TASK OBJECTIVE: Go through the entries below and copy every line that holds the word "layers".

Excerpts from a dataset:

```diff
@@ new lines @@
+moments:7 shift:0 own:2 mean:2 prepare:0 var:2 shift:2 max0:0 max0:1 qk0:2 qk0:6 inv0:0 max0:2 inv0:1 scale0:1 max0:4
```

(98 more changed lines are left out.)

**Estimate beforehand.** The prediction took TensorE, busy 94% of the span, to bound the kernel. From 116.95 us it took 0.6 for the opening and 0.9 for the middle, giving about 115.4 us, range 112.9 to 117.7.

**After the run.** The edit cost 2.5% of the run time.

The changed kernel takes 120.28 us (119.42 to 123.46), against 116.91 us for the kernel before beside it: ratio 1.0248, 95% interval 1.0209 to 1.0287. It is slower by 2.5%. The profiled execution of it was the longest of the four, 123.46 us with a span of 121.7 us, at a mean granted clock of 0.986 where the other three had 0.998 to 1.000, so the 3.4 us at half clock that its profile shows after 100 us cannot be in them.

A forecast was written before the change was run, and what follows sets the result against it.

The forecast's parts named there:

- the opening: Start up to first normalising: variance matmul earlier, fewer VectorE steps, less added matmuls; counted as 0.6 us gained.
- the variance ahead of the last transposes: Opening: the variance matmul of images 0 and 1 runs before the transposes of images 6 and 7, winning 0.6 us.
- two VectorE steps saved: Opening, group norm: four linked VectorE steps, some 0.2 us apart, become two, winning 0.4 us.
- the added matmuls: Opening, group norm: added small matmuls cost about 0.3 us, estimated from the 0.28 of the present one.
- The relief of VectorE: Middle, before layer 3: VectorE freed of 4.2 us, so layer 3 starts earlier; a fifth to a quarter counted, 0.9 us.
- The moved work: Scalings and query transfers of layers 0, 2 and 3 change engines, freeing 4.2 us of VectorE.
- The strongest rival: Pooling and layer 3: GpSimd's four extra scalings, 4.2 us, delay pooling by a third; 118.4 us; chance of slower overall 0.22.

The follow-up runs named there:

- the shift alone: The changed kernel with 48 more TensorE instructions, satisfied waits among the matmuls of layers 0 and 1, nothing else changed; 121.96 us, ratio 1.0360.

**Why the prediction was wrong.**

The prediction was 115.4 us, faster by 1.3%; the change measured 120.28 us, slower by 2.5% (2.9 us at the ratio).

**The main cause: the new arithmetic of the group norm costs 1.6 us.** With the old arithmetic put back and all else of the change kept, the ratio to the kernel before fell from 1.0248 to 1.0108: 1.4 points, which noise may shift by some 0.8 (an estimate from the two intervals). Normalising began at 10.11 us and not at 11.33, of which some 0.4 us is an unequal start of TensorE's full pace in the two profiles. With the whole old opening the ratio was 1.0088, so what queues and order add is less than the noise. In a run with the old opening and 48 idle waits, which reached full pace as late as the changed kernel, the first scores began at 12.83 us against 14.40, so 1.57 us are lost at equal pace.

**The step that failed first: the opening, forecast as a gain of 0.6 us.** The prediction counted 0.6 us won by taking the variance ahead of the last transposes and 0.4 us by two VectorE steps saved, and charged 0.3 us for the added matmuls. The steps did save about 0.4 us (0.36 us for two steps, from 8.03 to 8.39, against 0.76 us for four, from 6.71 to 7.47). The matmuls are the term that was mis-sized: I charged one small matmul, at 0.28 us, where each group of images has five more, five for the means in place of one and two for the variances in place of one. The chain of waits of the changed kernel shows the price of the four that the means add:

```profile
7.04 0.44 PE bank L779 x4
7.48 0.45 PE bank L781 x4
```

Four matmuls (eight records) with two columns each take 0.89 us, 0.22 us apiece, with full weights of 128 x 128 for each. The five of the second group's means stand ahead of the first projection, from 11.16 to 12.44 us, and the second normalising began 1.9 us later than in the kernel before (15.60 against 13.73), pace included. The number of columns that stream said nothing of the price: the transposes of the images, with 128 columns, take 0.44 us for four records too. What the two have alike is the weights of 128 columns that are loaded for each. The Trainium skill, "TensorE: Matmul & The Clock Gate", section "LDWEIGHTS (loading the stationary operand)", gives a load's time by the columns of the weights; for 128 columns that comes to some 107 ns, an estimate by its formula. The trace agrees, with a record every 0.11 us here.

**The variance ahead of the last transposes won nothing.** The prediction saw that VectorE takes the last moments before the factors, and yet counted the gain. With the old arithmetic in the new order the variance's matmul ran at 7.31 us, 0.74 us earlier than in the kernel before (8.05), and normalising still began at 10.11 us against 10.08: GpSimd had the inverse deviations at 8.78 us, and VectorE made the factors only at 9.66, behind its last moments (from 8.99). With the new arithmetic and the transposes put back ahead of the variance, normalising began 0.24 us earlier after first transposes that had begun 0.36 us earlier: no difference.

RESPONSE BOX:
- The moved work: Scalings and query transfers of layers 0, 2 and 3 change engines, freeing 4.2 us of VectorE.
- the shift alone: The changed kernel with 48 more TensorE instructions, satisfied waits among the matmuls of layers 0 and 1, nothing else changed; 121.96 us, ratio 1.0360.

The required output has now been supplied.